Falsafah Tri Sandya atau Gayatri Mantram


Kiranya ada anggapan bahwa Uvacha tri sandya tidak bermakna, itu sangat keliru adanya. Justru dalam perkembangan umat hindu dan paham hinduisme, gayatri dikatakan peneguh identitas agama hindu.
Tri Sandya adalah roda kehidupan beragama yang menghubungkan refleksi kita dengan Hyang Widhi. Penghubungan tiga kali dalam sehari dilakukan pada pagi-siang dan petang/malam.
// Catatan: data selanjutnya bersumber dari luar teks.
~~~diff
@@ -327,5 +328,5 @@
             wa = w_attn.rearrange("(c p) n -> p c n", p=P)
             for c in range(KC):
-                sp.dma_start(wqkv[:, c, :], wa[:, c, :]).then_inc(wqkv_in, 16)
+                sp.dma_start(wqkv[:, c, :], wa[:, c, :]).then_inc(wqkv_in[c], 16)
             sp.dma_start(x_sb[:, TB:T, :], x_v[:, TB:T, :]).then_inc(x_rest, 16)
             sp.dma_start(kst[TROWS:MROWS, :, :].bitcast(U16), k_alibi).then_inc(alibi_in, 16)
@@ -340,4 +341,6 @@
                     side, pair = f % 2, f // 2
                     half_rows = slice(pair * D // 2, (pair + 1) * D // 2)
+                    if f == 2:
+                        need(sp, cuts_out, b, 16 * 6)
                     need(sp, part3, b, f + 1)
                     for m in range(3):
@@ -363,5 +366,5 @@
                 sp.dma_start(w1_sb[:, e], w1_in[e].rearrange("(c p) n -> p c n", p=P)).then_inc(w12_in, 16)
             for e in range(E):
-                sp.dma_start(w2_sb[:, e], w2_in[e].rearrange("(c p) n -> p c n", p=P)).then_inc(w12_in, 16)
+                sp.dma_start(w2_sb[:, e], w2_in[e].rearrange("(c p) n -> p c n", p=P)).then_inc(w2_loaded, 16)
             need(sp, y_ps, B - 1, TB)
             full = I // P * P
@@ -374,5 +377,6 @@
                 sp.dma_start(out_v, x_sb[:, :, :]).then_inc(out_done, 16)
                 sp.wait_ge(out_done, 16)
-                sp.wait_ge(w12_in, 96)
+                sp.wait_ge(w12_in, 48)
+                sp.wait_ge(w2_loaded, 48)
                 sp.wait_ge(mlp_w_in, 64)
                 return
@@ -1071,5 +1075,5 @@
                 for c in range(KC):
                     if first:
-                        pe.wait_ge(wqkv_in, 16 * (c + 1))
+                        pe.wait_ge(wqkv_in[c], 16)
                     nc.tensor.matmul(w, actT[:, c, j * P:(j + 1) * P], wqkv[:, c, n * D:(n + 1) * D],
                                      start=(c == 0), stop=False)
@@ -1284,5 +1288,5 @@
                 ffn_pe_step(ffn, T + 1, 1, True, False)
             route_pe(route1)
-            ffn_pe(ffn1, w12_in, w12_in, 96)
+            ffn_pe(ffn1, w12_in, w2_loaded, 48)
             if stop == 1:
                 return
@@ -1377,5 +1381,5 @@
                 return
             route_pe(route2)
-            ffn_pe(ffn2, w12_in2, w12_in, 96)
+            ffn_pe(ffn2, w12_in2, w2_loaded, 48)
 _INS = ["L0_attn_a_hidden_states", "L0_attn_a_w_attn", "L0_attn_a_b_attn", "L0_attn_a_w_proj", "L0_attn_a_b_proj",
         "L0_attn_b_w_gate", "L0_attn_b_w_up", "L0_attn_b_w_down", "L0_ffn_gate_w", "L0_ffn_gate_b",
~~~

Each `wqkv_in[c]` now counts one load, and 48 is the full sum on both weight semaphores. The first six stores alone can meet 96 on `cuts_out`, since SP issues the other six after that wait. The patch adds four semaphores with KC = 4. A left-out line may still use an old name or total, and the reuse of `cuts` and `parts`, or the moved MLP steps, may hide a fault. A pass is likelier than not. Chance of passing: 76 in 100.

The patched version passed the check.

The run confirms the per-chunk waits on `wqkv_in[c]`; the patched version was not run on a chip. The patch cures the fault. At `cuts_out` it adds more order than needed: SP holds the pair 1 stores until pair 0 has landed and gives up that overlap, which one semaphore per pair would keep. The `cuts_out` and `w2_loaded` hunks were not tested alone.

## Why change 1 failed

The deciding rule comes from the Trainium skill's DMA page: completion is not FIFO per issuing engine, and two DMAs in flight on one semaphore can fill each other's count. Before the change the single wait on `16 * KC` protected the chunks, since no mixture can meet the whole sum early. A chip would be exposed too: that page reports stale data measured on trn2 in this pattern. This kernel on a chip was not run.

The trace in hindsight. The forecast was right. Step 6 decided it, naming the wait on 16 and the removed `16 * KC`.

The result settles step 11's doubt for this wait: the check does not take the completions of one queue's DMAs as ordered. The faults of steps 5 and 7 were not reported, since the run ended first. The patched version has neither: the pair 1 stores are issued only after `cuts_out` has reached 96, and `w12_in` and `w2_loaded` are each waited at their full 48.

Saat waktu tiga itulah umat hindu menyatakan berserah diri secara total (bayu-sabda-idep) tingkah laku, ucapan, pikiran kehadapan-Nya. Sandya wakti pagi adalah untuk mengembalikan rasa ego setelah terombang ambing suasana nikmat tidur dan memohon bimbingan menerima hadirnya siang. Setelah mendapat keteguhan hati, sandya kedua ini berisi pernyataan maaf kepada Nya atas segala kekhilafan yang telah kita perbuat selama perjalanan pagi ke siang. Sedangkan sandya (perhubungan) yang ketiga adalah rasa ayubagia atas syukur atas segala limpahan serta karunia Nya yang dianugrahkan kepada kita, dan tetap memohon kewaspadaan memasuki suasana malam. Demikian seterusnya hari berganti hari kita wujud- bangun puja tri sandya kehadapan Ida Sang Hyang Widhi selama hayat dikandung badan.

Gayatri
            Struktur gayatri mantram yang menempati urutan pertama Tri Sandya adalah:
“ OM ” // “ Bhur Bhuwah Swah ” //

“ Tat Sawitur Warenyam , Bhargo Dewasya Dimahi Dhiyo Yo Nah Prachodayat ”
Artinya :
            Oh, Hyang Widhi yang menguasai tiga dunia ini, yang maha suci dan sumber segala kehidupan, sumber segala cahaya semoga Hyang Widhi melimpahkan pada budhi nurani hamba penerangan sinar cahaya Nya yang maha suci.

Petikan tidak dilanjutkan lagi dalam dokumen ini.